Only the lines from the one containing "values(0, 0, SC[0])" through the end of the data belong in the answer; reproduce them exactly.

================================

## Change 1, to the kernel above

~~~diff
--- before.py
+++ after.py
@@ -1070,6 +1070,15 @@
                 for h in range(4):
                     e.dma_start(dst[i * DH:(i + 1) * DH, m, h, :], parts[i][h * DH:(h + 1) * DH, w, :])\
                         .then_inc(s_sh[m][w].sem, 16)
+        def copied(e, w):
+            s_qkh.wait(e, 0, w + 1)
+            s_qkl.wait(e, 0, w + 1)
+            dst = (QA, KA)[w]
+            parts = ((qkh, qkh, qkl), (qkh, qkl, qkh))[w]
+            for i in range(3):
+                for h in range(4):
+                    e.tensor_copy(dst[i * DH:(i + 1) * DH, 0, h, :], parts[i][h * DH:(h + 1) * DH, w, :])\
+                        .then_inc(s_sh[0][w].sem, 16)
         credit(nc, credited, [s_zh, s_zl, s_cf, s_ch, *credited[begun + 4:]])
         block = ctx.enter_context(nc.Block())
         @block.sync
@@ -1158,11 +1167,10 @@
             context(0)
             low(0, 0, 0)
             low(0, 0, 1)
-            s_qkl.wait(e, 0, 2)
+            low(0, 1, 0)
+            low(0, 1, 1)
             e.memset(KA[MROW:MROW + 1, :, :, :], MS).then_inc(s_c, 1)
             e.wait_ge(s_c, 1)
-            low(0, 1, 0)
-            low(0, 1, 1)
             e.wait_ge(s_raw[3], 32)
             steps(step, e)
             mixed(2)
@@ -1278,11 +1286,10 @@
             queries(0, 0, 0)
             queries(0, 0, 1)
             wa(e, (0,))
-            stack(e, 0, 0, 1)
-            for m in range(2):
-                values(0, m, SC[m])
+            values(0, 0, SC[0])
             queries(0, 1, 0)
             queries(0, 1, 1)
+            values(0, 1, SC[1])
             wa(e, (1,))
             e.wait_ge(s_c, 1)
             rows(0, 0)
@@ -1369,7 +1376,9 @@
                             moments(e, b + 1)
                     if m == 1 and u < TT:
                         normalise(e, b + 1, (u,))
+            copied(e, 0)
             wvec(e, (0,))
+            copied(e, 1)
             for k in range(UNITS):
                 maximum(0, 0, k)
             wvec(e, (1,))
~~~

================================

EXERCISE SOLUTION
+            values(0, 0, SC[0])
             queries(0, 1, 0)
             queries(0, 1, 1)
+            values(0, 1, SC[1])
             wa(e, (1,))
             e.wait_ge(s_c, 1)
             rows(0, 0)
@@ -1369,7 +1376,9 @@
                             moments(e, b + 1)
                     if m == 1 and u < TT:
                         normalise(e, b + 1, (u,))
+            copied(e, 0)
             wvec(e, (0,))
+            copied(e, 1)
             for k in range(UNITS):
                 maximum(0, 0, k)
             wvec(e, (1,))
~~~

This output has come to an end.